How Were Mirror Neurons Discovered?

Mirror neurons are specialized brain cells that become active both when an individual performs a particular action and when they observe someone else performing that same action. These neurons essentially “mirror” the behavior of another. The story of how these remarkable neurons were first identified is a tale of scientific inquiry and accidental observation.

The Research Environment

The discovery of mirror neurons began in the early 1990s at the University of Parma in Italy. Neurophysiologist Giacomo Rizzolatti led a team of researchers, including Giuseppe Di Pellegrino, Luciano Fadiga, Leonardo Fogassi, and Vittorio Gallese. Their primary research focused on motor control and planning, specifically studying hand and mouth actions in macaque monkeys. The team aimed to understand how the brain’s ventral premotor cortex, particularly an area known as F5, controlled these movements.

The experimental setup involved implanting tiny electrodes into the F5 area of the monkeys’ brains to record the activity of individual neurons. Researchers observed the monkeys performing various tasks, such as grasping objects. The objective was to map which neurons fired during specific motor actions. The team sought neurons active when the monkeys themselves performed an action.

The Unexpected Discovery

During these experiments, an unexpected moment occurred that shifted the team’s understanding. While a monkey was hooked up to neural recording equipment, a human researcher entered the laboratory. The monkey was observing. As the researcher reached for and grasped an object, the monitoring equipment registered a burst of activity in the monkey’s brain.
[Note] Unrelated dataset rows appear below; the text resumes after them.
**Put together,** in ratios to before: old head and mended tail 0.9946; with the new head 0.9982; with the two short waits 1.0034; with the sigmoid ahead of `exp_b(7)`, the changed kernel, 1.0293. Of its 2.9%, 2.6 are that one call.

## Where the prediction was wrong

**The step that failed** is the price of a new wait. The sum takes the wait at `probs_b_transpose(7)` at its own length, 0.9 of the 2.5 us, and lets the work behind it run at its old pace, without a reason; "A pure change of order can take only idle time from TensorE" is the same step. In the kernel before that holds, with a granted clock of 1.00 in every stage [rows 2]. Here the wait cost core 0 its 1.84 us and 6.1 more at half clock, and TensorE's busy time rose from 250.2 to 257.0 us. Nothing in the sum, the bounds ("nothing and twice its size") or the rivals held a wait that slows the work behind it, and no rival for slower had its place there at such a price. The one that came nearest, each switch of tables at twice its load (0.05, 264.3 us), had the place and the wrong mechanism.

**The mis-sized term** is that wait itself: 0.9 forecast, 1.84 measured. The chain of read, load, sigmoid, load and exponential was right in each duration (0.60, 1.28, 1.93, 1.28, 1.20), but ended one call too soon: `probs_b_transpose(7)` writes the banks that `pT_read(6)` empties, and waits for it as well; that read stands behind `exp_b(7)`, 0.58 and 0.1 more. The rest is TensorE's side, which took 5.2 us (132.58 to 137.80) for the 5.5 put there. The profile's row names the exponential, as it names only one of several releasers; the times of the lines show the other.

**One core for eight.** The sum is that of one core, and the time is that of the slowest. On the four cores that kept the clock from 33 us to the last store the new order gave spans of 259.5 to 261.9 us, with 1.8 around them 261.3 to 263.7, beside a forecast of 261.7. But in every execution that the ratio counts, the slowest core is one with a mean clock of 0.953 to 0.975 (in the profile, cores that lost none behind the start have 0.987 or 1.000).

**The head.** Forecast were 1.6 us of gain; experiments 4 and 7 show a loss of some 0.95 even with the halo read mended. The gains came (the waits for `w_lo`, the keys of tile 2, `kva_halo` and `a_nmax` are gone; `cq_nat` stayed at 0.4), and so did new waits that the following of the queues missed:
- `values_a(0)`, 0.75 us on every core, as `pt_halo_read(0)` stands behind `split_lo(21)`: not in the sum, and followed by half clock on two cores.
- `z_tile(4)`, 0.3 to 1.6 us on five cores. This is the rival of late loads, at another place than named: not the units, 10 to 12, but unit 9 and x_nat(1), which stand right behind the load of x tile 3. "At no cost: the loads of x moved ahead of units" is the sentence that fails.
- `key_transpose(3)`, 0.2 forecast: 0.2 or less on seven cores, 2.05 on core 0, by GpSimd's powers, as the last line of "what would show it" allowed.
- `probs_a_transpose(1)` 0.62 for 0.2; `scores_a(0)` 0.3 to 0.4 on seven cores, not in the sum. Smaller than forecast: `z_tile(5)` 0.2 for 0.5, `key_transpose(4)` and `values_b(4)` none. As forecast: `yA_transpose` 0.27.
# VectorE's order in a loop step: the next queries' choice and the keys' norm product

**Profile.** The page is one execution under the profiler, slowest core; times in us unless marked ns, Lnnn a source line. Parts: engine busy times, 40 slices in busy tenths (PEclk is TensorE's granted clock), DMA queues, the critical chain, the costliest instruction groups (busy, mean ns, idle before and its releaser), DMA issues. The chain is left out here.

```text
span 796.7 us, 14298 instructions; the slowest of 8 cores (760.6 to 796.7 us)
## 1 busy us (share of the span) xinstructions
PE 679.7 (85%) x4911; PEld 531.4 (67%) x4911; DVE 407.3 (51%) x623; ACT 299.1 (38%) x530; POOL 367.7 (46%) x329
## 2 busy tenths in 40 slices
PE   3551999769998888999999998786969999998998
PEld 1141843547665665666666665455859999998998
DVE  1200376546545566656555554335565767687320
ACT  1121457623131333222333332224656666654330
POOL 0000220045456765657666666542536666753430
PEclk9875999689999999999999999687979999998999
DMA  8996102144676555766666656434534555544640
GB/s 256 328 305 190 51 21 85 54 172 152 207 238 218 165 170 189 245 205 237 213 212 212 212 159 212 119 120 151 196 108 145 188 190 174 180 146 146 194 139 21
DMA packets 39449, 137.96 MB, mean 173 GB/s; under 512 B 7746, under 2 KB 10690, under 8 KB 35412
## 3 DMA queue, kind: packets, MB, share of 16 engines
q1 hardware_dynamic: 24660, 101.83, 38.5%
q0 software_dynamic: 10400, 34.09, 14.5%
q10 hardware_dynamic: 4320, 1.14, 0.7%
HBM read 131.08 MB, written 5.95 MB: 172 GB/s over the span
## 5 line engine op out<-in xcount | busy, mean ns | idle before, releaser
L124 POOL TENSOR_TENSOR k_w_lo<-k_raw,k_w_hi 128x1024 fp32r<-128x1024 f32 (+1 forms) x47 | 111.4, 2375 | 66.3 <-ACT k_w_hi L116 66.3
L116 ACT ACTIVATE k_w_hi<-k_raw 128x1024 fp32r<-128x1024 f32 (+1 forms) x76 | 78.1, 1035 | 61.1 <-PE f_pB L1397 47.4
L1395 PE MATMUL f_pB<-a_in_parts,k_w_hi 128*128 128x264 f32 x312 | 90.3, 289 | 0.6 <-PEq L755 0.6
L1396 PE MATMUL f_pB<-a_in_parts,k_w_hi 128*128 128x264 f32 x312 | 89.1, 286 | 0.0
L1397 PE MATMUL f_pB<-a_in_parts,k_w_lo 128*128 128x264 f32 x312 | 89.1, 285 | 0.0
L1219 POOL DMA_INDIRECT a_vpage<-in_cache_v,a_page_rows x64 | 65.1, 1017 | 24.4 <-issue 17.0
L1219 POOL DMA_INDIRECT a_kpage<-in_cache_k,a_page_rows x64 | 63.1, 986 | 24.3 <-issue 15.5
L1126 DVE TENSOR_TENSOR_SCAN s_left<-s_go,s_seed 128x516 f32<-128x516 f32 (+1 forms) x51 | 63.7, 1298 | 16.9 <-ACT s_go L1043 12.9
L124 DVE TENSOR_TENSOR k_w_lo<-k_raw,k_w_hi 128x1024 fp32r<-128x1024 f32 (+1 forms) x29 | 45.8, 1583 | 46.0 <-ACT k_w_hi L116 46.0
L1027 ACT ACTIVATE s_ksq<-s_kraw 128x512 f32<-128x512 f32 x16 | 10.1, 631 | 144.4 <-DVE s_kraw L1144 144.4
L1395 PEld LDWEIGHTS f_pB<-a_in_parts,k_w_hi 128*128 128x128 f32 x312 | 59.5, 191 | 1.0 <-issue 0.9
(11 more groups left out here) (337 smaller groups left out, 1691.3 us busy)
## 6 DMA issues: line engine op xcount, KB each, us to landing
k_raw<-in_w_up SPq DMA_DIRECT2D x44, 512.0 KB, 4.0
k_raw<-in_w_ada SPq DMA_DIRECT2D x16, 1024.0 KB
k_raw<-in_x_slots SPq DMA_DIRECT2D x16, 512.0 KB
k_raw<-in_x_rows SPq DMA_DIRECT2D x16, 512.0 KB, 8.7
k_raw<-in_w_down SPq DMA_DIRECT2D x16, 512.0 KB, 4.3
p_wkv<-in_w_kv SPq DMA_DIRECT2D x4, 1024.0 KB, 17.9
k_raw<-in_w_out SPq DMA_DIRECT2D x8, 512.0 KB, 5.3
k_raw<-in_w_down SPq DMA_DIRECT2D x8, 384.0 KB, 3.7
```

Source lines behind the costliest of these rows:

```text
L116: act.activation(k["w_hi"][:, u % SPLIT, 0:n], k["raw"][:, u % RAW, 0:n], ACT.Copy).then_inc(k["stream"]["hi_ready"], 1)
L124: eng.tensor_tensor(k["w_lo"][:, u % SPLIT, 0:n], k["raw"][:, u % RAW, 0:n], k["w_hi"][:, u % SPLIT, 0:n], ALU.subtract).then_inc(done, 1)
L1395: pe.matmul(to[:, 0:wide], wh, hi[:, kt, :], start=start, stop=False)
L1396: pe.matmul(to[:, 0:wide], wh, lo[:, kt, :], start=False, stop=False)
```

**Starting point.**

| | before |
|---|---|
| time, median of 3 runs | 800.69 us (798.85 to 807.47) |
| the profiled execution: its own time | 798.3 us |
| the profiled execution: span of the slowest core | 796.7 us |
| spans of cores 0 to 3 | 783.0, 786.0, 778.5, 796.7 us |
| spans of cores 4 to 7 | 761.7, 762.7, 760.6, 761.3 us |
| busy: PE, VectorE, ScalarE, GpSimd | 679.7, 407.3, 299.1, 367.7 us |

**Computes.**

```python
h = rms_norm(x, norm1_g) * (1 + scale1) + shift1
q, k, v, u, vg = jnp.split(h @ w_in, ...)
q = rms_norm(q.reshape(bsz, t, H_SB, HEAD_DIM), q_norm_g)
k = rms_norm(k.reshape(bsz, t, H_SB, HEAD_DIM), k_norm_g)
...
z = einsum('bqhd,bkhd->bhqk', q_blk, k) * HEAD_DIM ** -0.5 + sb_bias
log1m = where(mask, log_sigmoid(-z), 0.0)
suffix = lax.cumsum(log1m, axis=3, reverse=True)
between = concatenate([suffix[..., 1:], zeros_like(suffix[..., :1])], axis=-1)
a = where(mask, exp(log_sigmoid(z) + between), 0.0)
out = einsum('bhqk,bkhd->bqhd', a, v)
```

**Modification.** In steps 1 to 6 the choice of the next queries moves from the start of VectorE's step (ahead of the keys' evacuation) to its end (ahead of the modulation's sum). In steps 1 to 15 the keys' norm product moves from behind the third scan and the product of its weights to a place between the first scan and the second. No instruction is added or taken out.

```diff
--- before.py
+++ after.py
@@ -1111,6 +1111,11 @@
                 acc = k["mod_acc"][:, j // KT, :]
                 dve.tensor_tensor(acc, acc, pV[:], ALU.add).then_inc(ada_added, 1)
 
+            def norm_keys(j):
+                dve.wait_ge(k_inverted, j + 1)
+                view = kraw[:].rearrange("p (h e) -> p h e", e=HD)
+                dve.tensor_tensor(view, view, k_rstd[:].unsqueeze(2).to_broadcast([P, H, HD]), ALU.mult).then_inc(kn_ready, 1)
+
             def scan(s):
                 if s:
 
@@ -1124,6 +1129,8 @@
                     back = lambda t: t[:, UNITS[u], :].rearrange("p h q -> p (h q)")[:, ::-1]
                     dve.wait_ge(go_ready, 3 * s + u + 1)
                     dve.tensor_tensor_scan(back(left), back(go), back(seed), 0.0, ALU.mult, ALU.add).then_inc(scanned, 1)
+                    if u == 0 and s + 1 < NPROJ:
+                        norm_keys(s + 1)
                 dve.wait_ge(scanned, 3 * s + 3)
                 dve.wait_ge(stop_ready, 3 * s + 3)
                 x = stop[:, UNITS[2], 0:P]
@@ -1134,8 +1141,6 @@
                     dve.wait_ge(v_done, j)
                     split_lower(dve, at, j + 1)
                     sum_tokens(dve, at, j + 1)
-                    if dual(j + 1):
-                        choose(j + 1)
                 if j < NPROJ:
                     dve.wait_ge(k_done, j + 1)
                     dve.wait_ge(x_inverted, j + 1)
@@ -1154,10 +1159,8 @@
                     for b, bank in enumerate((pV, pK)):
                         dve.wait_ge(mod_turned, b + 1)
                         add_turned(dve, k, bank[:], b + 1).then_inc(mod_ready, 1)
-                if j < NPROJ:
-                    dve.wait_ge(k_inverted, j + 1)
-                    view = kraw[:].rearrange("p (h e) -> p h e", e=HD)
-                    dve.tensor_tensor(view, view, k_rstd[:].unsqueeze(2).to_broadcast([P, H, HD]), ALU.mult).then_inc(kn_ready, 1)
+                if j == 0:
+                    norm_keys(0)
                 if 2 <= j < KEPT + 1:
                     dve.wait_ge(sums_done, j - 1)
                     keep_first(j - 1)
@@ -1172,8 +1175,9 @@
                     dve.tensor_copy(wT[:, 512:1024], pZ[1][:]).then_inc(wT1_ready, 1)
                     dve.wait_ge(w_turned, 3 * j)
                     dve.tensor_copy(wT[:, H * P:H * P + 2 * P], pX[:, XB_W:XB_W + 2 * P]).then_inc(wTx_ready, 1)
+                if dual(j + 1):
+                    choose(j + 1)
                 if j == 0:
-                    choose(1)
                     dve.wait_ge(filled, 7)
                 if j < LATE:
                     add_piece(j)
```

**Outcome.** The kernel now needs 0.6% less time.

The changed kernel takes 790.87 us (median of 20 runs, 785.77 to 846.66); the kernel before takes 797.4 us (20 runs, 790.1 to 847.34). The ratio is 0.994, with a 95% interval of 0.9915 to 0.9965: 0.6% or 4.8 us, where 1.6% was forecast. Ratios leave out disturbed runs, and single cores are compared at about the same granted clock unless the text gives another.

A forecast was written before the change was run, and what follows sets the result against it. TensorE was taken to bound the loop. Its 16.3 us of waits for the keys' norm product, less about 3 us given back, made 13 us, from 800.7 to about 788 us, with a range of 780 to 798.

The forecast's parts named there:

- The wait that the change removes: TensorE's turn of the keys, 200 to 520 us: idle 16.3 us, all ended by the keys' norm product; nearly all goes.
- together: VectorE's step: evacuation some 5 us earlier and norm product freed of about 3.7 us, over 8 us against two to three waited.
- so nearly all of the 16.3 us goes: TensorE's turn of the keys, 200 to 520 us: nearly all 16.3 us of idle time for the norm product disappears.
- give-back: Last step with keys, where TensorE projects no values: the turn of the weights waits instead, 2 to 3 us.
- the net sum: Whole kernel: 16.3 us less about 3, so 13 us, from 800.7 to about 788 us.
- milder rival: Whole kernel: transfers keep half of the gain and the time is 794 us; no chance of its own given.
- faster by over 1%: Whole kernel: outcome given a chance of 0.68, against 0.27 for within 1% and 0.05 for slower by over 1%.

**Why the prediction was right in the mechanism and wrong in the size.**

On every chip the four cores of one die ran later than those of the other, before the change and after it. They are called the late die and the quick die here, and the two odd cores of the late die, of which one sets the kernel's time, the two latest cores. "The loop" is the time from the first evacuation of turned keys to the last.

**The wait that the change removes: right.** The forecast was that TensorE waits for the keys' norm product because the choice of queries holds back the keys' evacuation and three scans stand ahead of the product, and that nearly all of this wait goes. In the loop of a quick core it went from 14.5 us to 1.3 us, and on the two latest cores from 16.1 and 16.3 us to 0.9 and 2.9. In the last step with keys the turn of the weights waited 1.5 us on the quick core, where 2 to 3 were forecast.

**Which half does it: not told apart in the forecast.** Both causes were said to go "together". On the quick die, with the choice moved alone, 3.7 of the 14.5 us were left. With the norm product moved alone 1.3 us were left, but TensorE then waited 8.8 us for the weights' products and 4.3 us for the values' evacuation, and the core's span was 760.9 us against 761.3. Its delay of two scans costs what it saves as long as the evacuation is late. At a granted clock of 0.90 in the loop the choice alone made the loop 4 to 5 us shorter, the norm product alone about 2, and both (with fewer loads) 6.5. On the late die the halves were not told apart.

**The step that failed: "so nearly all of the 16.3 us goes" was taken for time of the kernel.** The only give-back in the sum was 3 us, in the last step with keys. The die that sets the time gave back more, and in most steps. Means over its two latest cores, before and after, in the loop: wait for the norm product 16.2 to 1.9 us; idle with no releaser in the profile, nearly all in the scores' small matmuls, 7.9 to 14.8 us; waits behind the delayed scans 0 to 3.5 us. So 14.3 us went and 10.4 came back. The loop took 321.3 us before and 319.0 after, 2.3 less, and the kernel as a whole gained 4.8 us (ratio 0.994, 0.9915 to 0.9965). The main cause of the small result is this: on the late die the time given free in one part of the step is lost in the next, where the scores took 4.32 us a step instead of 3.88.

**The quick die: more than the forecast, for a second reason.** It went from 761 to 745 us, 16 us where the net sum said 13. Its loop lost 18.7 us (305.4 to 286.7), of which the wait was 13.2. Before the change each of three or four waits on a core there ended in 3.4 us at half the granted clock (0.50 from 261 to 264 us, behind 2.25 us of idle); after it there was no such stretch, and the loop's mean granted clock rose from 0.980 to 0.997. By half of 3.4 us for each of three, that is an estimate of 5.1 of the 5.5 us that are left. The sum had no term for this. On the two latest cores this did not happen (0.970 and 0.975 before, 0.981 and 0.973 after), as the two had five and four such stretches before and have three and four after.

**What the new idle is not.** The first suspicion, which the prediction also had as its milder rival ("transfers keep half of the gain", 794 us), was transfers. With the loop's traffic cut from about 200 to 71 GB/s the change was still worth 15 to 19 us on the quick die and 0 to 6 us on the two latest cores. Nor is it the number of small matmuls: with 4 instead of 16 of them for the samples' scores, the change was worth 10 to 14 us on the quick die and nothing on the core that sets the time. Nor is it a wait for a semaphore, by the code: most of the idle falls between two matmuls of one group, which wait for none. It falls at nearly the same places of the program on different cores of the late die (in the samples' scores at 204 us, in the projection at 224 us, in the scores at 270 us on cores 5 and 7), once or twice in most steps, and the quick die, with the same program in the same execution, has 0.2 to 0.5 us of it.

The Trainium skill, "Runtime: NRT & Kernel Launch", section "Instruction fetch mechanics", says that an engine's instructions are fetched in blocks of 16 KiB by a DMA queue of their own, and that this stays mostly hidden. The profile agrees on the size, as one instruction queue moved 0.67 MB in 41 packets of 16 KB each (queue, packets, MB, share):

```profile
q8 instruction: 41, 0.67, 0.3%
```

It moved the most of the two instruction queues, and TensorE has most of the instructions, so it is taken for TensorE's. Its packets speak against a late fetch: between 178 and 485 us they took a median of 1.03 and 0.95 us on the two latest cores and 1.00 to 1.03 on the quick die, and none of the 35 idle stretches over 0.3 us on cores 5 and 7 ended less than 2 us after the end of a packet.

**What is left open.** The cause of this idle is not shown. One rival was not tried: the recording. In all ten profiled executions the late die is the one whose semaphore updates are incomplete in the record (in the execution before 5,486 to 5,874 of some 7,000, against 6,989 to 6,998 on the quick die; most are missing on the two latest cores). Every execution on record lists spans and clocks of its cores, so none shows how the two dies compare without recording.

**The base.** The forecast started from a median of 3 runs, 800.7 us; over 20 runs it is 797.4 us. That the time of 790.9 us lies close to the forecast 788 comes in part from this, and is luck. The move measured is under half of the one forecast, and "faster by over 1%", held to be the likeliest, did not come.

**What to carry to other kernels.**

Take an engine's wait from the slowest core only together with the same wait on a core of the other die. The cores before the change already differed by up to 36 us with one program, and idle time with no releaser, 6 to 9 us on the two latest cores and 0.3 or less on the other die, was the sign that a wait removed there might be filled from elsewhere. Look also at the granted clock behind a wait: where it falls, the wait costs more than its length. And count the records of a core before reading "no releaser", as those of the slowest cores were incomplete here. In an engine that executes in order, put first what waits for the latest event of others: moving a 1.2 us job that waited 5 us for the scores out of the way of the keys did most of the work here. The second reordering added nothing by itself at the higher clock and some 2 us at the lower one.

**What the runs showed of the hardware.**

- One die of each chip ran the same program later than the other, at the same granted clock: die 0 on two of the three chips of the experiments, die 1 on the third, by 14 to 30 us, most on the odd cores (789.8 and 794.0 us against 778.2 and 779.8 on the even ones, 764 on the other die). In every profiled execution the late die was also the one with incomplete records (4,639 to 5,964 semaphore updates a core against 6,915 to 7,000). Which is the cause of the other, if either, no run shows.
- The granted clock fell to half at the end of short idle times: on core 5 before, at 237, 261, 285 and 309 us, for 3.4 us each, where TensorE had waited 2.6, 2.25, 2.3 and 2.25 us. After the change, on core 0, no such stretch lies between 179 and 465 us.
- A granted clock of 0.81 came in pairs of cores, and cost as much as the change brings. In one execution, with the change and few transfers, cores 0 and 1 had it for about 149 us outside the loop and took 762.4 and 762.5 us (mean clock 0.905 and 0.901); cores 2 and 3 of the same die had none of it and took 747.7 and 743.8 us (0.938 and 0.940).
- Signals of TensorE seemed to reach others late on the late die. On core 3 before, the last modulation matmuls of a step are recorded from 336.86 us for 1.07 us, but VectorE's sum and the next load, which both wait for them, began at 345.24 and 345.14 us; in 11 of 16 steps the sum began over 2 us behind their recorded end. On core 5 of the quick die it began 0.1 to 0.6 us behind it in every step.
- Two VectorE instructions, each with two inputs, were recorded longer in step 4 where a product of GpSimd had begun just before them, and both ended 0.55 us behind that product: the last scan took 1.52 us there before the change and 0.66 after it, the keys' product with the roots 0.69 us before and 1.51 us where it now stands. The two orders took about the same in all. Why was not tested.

The neurons that fired were precisely the same ones that would have been active if the monkey itself had performed the grasping action. This observation was unexpected and perplexing, as the prevailing scientific view at the time held that distinct neural pathways governed action and perception. The Parma investigators were unprepared for a motor neuron to also exhibit properties of a perception neuron. This accidental observation, where the monkey’s brain mirrored the human’s action without physical movement, opened a new avenue of neurological inquiry.

Identifying and Naming Mirror Neurons

Following this initial unexpected observation, Rizzolatti’s team embarked on systematic testing to confirm and characterize these novel neurons. They conducted further experiments, observing the monkeys while researchers performed various actions like grasping a peanut or bringing it to the mouth. Consistently, the same neurons that fired when the monkey executed these actions also became active when the monkey observed the researcher performing them.

This careful verification process demonstrated that these were distinct from purely sensory neurons, which respond only to visual input, or purely motor neurons, which fire only during self-initiated movement. The unique property of these neurons, firing for both action execution and observation, led the researchers to coin the term “mirror neurons.” The team’s initial findings were published in 1992 in the journal Experimental Brain Research.